== Aim of the task ==
Of the material below, only the lines from the line containing "0.06; same 0.04." down to the line containing "## The result and the profile after" belong in the answer, written out exactly.

== Supplied entries ==
______________________________

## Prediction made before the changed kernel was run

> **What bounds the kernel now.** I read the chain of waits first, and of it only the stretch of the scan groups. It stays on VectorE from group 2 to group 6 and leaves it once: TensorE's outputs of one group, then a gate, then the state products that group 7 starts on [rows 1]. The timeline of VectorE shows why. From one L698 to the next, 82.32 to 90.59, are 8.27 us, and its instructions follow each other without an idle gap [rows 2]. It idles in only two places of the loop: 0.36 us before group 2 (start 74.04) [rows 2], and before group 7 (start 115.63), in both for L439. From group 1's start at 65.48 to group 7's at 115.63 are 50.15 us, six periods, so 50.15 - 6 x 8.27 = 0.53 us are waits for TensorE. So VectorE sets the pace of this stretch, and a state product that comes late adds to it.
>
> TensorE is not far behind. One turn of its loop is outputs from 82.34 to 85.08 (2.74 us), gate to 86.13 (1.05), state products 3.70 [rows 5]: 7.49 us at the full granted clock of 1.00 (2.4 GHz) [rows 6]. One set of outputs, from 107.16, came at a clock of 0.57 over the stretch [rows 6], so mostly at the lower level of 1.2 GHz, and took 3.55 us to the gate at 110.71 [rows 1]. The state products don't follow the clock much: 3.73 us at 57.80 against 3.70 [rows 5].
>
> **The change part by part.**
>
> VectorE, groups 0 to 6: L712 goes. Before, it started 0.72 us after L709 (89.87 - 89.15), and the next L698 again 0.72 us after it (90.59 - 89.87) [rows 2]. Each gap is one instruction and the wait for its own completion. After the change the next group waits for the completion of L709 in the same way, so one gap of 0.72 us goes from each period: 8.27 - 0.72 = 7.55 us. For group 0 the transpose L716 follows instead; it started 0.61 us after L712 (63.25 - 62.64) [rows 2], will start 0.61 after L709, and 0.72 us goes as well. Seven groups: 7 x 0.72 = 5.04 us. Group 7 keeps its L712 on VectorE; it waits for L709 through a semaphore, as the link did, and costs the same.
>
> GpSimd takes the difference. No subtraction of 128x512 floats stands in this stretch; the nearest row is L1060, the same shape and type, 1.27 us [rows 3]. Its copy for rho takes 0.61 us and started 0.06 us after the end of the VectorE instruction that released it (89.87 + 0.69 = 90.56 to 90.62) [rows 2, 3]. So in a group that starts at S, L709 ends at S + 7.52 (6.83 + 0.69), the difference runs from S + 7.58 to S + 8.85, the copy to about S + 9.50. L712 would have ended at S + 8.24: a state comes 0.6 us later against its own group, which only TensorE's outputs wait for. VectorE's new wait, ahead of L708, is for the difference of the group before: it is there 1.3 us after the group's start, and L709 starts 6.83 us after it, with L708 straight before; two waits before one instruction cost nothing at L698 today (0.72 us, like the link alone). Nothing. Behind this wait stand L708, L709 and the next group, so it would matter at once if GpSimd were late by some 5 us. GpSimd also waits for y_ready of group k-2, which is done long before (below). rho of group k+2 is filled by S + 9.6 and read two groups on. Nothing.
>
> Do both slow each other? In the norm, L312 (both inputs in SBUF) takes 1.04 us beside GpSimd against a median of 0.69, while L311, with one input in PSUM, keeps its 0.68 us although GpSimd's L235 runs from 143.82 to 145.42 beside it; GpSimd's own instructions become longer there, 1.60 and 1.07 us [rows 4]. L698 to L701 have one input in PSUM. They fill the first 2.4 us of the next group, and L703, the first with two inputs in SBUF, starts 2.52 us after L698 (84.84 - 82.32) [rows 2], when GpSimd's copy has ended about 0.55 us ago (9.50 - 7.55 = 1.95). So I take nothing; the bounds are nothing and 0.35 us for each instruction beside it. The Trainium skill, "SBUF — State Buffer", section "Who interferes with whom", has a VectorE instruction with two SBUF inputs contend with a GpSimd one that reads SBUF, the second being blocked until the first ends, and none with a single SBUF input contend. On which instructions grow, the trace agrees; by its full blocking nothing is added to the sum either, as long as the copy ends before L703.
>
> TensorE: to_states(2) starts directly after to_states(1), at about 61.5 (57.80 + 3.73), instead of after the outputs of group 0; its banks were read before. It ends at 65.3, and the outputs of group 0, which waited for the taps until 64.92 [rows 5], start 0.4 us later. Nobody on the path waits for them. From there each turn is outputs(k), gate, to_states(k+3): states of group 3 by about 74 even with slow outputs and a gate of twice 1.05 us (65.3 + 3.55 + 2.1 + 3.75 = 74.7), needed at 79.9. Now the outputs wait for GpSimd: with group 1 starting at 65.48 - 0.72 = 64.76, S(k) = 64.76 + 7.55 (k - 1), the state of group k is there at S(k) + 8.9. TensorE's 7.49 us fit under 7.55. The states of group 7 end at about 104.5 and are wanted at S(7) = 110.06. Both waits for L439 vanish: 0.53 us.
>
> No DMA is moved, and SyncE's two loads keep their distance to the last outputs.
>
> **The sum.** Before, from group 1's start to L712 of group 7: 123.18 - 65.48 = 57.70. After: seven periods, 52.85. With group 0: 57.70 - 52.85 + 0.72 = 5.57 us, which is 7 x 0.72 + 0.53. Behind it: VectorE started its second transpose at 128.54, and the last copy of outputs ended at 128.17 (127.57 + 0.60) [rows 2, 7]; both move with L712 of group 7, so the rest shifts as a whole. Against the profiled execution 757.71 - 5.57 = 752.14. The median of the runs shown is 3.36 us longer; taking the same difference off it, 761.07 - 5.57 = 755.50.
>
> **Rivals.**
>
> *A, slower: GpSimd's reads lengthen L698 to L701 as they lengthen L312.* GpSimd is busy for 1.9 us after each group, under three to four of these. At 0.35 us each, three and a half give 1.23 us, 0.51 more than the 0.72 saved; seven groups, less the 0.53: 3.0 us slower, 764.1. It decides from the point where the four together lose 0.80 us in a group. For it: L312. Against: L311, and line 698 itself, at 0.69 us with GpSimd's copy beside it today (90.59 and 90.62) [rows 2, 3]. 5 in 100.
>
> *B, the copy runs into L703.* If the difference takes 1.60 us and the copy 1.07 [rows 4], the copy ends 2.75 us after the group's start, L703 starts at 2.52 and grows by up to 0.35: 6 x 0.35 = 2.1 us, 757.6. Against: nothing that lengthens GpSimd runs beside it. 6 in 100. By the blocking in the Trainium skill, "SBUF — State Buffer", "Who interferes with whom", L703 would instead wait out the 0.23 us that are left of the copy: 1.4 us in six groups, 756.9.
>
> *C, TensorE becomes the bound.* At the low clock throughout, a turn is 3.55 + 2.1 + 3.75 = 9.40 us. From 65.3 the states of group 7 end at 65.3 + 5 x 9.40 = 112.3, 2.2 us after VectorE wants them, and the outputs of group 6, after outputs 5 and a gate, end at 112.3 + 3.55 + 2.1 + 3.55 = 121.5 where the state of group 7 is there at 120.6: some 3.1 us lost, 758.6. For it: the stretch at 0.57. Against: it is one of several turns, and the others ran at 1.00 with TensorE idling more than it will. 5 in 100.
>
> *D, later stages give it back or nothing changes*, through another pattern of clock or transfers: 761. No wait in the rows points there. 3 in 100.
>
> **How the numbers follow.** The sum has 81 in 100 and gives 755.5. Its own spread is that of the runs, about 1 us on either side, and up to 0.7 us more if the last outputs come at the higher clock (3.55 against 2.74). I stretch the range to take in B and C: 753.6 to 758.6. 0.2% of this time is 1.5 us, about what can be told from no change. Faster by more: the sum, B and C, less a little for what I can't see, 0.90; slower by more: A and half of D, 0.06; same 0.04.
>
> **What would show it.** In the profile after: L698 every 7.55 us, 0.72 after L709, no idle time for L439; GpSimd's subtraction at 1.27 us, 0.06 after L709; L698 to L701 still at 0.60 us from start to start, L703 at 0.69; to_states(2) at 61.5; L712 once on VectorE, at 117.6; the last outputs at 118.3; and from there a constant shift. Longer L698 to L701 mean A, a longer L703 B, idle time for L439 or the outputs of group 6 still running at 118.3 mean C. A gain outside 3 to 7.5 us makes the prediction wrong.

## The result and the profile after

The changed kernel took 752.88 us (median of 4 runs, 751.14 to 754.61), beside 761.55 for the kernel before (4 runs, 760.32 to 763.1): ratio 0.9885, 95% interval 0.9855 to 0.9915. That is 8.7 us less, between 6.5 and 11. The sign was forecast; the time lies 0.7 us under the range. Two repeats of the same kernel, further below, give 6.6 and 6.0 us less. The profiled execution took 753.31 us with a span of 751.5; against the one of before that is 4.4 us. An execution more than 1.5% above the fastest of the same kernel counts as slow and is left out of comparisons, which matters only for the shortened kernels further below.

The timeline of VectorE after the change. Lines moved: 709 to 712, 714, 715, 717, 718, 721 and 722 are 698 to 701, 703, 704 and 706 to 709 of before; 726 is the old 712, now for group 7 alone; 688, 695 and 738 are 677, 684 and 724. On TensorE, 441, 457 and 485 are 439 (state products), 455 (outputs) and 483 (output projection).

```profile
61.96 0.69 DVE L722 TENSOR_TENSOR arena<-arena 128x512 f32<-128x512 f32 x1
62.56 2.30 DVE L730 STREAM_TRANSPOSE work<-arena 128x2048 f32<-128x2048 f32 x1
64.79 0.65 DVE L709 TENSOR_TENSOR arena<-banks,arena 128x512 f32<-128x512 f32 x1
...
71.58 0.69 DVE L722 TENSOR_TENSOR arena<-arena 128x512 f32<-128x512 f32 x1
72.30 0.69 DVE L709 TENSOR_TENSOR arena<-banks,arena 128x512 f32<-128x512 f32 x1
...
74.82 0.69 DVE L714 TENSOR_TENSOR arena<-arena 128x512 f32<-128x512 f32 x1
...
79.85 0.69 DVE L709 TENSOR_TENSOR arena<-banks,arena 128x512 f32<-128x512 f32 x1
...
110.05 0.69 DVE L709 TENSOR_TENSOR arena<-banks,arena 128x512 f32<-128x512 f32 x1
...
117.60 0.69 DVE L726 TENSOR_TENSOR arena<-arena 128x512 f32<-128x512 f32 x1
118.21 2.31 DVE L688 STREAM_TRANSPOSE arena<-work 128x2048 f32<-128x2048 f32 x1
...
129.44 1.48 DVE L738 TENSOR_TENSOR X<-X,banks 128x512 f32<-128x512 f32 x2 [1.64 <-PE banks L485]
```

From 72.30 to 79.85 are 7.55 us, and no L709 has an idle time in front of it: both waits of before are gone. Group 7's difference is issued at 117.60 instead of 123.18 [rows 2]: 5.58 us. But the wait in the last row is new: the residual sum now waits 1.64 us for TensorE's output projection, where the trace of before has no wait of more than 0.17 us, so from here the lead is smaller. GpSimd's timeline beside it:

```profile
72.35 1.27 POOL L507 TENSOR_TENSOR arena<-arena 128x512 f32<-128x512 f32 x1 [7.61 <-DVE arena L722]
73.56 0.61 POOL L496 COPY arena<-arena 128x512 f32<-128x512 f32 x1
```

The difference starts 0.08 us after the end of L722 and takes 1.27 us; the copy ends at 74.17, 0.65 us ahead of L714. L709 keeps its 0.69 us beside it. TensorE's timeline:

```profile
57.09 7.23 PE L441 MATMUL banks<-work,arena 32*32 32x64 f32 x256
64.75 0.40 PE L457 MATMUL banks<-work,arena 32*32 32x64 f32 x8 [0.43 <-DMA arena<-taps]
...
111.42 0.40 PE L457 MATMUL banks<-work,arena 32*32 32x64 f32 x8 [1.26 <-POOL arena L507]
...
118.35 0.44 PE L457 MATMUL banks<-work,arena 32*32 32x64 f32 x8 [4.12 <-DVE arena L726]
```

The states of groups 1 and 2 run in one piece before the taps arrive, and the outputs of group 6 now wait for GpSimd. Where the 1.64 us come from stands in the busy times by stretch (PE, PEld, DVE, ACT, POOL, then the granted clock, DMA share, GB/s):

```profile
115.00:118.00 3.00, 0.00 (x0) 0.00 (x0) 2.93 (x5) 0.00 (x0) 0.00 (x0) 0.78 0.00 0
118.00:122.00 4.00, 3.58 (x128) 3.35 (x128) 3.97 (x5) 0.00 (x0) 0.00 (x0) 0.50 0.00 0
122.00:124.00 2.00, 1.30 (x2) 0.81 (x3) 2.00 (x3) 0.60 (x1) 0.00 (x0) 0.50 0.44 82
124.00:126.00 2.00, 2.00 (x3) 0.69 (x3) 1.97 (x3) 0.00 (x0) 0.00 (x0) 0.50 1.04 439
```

______________________________

== Response box ==
> **How the numbers follow.** The sum has 81 in 100 and gives 755.5. Its own spread is that of the runs, about 1 us on either side, and up to 0.7 us more if the last outputs come at the higher clock (3.55 against 2.74). I stretch the range to take in B and C: 753.6 to 758.6. 0.2% of this time is 1.5 us, about what can be told from no change. Faster by more: the sum, B and C, less a little for what I can't see, 0.90; slower by more: A and half of D, 0.06; same 0.04.
>
> **What would show it.** In the profile after: L698 every 7.55 us, 0.72 after L709, no idle time for L439; GpSimd's subtraction at 1.27 us, 0.06 after L709; L698 to L701 still at 0.60 us from start to start, L703 at 0.69; to_states(2) at 61.5; L712 once on VectorE, at 117.6; the last outputs at 118.3; and from there a constant shift. Longer L698 to L701 mean A, a longer L703 B, idle time for L439 or the outputs of group 6 still running at 118.3 mean C. A gain outside 3 to 7.5 us makes the prediction wrong.

## The result and the profile after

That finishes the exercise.